Social. Goals. Two concepts that we’re not used to bundling. Like combining lobster and mashed potatoes. “Social” sounds friendly and positive while “Goals” are square, constraining and pressing. But I think it’s time to rethink.

For years now, we have tried to convince people to break out of the email bog, to stop withholding hinted-at knowledge (since they believe it gives power), to quit hoarding information instead of releasing it and to dare to both ask and help colleagues they might not know already. The greater portion of the population we manage to see the light, the harder the resistance from those who remain. Quite naturally, of course. You advance where the resistance is the weakest.

Why care? you might say. Because the benefits to all of people working transparently, sharing and helping increase with the proportion of employees who are on board while, at the same time, having a major portion of employees sticking to their old habits, restrains the rest of us and force us to manage both the old and the new, all the time.

So which arguments do we get back from the opposition?
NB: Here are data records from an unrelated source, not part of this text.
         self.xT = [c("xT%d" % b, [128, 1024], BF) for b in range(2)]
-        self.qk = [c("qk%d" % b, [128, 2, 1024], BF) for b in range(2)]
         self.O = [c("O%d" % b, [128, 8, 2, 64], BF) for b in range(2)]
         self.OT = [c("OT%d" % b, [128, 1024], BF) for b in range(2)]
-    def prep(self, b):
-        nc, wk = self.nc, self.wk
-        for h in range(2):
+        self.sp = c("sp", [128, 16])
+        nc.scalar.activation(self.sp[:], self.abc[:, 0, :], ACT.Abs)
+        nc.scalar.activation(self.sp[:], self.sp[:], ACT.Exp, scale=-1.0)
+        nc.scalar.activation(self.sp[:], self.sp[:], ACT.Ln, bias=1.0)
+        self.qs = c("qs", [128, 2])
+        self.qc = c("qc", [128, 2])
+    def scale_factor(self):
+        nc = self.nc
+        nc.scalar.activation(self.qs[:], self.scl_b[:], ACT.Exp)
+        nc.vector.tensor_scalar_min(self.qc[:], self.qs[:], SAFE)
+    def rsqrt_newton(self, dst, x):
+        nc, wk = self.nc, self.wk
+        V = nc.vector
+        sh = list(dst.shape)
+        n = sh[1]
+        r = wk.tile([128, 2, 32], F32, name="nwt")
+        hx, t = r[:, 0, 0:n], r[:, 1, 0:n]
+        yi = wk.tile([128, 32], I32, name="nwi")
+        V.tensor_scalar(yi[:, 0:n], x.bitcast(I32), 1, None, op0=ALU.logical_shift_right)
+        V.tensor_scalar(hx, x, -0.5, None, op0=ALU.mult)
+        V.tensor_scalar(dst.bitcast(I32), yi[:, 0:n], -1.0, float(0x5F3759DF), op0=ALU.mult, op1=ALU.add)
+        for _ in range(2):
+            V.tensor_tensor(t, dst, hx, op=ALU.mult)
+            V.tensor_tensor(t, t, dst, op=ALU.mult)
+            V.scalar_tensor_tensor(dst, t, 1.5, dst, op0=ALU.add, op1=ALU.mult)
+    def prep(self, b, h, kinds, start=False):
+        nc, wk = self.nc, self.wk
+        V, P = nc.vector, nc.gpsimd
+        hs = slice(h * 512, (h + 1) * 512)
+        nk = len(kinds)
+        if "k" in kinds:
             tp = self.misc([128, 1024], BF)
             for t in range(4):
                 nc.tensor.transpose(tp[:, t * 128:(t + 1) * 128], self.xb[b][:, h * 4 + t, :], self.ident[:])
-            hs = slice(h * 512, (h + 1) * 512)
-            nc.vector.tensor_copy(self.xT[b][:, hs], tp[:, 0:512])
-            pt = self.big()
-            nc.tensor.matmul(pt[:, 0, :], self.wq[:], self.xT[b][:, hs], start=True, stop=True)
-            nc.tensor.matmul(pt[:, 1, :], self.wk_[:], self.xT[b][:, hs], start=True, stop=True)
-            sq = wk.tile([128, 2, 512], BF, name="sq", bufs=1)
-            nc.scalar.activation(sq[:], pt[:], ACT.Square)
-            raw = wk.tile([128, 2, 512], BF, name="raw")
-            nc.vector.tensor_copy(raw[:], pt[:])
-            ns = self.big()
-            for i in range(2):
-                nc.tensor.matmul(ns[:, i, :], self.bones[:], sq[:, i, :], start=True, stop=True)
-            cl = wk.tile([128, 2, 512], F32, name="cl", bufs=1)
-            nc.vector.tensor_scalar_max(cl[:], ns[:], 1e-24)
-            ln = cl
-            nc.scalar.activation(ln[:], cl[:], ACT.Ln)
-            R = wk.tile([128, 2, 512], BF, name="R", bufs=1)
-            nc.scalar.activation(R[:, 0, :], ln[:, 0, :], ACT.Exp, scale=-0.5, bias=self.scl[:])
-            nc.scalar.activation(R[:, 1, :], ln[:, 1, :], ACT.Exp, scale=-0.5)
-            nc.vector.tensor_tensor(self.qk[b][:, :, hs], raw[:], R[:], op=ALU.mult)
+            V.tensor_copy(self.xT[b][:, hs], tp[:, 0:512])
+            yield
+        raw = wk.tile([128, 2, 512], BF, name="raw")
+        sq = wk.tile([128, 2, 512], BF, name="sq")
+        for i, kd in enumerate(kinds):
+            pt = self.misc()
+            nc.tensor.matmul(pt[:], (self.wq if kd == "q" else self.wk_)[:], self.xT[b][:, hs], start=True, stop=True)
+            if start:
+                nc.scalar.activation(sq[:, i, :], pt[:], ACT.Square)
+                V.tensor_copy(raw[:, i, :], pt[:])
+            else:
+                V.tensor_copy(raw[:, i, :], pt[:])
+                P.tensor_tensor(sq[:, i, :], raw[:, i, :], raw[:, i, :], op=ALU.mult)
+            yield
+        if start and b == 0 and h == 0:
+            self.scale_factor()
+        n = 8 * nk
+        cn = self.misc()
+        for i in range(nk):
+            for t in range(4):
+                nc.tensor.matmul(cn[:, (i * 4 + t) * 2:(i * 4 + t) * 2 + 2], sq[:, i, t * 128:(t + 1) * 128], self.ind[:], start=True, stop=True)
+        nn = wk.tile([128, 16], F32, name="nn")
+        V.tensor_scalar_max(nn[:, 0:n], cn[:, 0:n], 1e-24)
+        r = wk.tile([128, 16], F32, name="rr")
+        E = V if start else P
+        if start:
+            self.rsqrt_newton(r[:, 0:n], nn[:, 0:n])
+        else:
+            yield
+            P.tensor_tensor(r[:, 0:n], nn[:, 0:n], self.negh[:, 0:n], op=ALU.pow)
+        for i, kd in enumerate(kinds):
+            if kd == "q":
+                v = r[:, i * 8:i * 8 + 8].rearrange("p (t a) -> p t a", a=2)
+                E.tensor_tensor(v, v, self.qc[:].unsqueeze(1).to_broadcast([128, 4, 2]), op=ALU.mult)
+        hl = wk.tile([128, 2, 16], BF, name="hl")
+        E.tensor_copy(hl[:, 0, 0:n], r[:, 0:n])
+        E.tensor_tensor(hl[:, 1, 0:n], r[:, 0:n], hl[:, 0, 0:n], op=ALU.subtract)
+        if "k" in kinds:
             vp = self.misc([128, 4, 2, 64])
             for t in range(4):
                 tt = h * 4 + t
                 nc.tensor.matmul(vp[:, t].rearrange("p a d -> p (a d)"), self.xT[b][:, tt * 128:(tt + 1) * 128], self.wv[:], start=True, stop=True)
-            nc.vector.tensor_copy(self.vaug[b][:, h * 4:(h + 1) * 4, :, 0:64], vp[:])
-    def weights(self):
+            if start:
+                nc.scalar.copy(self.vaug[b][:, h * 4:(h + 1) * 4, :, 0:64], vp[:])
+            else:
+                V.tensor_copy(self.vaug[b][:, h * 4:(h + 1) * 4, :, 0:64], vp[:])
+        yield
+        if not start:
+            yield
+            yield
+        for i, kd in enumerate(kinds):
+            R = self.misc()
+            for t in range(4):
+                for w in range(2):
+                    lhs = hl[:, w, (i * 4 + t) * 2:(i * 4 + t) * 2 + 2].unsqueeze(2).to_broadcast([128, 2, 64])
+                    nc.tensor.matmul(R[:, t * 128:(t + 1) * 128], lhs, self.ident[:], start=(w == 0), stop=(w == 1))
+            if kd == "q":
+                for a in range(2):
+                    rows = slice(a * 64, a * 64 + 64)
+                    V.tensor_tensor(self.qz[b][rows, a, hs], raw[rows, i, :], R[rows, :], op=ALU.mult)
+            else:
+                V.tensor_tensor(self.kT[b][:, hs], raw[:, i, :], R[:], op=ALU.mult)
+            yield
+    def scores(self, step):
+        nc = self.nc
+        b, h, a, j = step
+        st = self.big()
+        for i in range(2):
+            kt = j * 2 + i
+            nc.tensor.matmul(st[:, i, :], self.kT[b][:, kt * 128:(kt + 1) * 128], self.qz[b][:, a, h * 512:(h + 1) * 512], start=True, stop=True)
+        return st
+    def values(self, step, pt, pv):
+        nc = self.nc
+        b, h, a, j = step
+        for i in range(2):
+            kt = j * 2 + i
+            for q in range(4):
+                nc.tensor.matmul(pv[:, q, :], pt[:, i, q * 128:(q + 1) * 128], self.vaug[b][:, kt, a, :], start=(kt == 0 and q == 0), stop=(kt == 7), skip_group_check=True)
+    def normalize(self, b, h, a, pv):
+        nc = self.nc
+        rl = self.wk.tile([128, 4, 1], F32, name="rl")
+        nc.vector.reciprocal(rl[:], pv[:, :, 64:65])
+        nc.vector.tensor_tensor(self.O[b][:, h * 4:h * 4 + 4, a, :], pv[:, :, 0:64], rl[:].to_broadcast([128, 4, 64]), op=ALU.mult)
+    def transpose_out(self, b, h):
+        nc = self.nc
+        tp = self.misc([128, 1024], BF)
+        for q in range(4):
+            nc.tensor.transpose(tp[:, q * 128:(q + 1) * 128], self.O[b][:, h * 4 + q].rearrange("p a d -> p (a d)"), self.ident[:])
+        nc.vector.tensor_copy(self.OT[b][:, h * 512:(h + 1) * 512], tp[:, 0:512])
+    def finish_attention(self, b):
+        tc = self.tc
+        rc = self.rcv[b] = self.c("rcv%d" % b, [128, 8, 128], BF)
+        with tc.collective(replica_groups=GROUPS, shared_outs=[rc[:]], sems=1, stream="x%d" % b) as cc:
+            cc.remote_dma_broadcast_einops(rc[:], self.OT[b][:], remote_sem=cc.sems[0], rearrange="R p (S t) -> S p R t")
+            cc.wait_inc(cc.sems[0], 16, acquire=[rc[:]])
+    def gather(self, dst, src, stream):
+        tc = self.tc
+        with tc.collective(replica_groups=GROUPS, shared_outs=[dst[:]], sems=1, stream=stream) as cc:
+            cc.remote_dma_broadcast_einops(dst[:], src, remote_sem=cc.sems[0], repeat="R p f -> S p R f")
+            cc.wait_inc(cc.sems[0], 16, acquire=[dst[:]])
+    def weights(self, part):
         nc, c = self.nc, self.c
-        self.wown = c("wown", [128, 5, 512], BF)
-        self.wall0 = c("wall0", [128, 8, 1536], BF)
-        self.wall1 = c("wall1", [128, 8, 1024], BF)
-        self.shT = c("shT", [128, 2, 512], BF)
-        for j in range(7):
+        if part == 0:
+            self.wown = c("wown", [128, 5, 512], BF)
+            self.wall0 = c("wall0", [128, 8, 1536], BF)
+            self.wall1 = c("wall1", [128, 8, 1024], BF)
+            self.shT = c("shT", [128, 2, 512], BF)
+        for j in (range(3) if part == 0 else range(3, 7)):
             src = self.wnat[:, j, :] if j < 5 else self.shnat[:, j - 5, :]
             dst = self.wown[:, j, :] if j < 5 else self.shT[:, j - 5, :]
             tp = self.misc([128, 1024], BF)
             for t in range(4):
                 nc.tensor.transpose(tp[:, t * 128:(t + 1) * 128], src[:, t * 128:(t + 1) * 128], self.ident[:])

Usually a version of “I don’t see the point to invest the time in learning new tools and to change my habits just to play around with this social stuff. I have work to do.” The key I see in this statement is in the italics at the end: For them, social isn’t work. It’s not even another (never mind better) way to get work done. It’s just frosting on the cake. Social isn’t work. Which brings me to the headline. If we are to get these late adopters to change their ways, we have to make working openly an integrated part of their work. And, for many of us, a major part of the definition of our work is in the goals we are told to work towards.

So, adding a social, collaborative or knowledge sharing dimension to the definition of personal and departmental goals, will lead to a change in the definition of the work that should be done.